9 Logistic Regression
Logistic regression is a modeling technique used when the outcome variable is binary, meaning it has two possible values (such as 0/1, yes/no, or success/failure). Instead of predicting a continuous value, logistic regression estimates the probability that an observation belongs to a particular class.
9.1 Create Train and Test Sets
As before, we split the data so that we can evaluate the model on unseen data.

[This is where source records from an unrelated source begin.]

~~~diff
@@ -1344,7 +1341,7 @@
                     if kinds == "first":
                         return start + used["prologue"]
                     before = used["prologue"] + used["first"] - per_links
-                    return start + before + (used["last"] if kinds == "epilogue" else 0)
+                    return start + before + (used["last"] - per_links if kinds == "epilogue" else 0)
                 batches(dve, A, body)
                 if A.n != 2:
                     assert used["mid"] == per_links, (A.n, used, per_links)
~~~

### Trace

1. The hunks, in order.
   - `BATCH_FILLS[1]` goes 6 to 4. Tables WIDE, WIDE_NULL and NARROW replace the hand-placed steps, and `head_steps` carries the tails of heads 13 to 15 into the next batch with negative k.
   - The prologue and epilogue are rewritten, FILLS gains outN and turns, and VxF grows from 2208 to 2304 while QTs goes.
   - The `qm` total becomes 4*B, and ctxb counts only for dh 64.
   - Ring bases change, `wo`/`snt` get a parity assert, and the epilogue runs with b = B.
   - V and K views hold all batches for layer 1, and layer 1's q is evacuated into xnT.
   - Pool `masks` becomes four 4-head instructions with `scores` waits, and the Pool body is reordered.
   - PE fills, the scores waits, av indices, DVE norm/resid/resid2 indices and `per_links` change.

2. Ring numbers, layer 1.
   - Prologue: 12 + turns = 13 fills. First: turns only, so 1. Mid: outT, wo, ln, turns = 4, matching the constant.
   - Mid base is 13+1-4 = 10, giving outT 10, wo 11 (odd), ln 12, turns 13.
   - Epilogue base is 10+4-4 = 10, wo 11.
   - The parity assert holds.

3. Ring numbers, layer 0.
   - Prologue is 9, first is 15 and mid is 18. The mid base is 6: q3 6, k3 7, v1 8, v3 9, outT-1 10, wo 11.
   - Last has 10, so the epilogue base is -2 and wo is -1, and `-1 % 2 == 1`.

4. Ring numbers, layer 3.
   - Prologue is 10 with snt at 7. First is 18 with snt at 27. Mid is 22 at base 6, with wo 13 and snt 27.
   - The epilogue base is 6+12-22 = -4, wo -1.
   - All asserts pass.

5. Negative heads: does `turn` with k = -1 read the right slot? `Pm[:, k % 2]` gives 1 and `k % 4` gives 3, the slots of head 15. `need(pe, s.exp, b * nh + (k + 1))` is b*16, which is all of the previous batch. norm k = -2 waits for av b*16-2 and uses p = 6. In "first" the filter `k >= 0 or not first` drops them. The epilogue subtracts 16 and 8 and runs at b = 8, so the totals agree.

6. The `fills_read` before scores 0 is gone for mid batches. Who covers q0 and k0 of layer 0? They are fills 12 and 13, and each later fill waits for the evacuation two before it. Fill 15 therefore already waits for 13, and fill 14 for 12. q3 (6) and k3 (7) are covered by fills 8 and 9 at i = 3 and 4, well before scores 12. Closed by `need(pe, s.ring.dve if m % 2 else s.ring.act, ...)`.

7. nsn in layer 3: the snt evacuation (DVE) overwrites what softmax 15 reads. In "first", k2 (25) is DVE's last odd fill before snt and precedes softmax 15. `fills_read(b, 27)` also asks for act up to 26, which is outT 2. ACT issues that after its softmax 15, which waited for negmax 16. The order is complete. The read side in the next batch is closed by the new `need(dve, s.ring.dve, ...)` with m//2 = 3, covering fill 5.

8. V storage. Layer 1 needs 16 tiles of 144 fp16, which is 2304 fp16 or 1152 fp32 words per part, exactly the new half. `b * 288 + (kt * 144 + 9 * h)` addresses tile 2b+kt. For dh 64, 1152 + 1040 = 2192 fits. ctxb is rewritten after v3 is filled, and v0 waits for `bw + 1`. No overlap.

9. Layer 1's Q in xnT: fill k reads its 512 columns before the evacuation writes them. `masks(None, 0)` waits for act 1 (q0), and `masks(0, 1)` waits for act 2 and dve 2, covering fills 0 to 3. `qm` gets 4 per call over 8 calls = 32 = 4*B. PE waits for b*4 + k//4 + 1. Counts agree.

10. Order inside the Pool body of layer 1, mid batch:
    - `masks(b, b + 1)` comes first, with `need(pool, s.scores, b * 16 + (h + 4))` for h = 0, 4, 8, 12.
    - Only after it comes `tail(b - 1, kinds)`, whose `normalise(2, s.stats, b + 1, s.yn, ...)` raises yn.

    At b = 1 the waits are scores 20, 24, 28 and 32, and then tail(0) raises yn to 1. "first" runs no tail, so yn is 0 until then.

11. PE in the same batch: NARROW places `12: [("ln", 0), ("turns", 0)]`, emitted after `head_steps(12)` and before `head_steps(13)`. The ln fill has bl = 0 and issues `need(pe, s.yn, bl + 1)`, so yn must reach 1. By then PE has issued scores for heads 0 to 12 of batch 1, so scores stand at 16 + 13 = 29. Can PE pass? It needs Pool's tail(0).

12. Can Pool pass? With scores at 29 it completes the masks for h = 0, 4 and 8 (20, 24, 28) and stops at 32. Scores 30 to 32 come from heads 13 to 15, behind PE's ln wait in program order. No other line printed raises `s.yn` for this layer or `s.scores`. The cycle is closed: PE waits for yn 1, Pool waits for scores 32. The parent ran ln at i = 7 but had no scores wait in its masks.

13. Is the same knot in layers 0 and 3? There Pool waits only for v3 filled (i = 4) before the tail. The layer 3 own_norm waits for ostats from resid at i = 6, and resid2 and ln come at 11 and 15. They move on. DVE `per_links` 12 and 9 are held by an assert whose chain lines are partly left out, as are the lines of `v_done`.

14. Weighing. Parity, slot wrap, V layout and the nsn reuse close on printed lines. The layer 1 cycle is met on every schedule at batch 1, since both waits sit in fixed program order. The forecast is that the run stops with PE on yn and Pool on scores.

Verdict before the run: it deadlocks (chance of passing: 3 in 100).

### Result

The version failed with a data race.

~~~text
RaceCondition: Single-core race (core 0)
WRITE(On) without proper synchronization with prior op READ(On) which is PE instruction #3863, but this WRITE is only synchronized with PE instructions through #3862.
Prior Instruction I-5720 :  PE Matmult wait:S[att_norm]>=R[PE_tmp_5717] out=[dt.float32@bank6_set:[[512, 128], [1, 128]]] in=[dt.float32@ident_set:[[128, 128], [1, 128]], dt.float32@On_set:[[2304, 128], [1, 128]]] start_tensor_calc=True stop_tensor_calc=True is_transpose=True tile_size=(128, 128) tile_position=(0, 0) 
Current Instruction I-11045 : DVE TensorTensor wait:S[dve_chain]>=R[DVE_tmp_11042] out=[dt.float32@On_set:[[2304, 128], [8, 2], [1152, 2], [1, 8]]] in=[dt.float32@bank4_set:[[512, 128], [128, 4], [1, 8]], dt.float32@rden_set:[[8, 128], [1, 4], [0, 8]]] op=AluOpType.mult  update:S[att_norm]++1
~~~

In this example, the outcome variable is:
-
large_body = 1→ above-median body mass
-
large_body = 0→ below-median body mass
9.2 Fit the Logistic Regression Model
glm_model <- glm(
large_body ~ bill_length_mm + bill_depth_mm + flipper_length_mm,
data = train_cls,
family = "binomial"
)-
glm()is used for generalized linear models
-
family = "binomial"specifies logistic regression
9.3 Inspect the Model
summary(glm_model)
Call:
glm(formula = large_body ~ bill_length_mm + bill_depth_mm + flipper_length_mm,
family = "binomial", data = train_cls)
Coefficients:
Estimate Std. Error z value Pr(>|z|)
(Intercept) -42.64099 7.12539 -5.984 2.17e-09 ***
bill_length_mm -0.06164 0.04502 -1.369 0.171
bill_depth_mm -0.01402 0.12162 -0.115 0.908
flipper_length_mm 0.22738 0.03350 6.787 1.15e-11 ***
---
Signif. codes: 0 '***' 0.001 '**' 0.01 '*' 0.05 '.' 0.1 ' ' 1
(Dispersion parameter for binomial family taken to be 1)
Null deviance: 367.79 on 265 degrees of freedom
Residual deviance: 163.89 on 262 degrees of freedom
AIC: 171.89
Number of Fisher Scoring iterations: 6
- Coefficients represent how each predictor affects the log-odds of the outcome
- Positive values increase the probability of class 1
- Negative values decrease the probability of class 1
9.4 Predict Probabilities
prob_preds <- predict(glm_model, newdata = test_cls, type = "response")- Predictions are probabilities between 0 and 1
- These represent the likelihood of belonging to class 1
9.5 Convert Probabilities to Classes
class_preds <- ifelse(prob_preds >= 0.5, 1, 0)- A threshold (here, 0.5) is used to assign class labels
- This converts probabilities into predictions
9.6 Evaluate the Model
mean(class_preds == test_cls$large_body)[1] 0.8358209
- This computes accuracy, the proportion of correct predictions
table(actual = test_cls$large_body, predicted = class_preds) predicted
actual 0 1
0 29 2
1 9 27
- This is a confusion matrix
- It shows how many predictions were correct vs incorrect
9.7 Key Takeaways
- Logistic regression is used for binary outcomes
- The model predicts probabilities, not just classes
- A threshold is used to convert probabilities into predictions
- Evaluation should be done on a test dataset
Like linear regression, the goal is not just to fit the data,
but to make reliable predictions on new observations.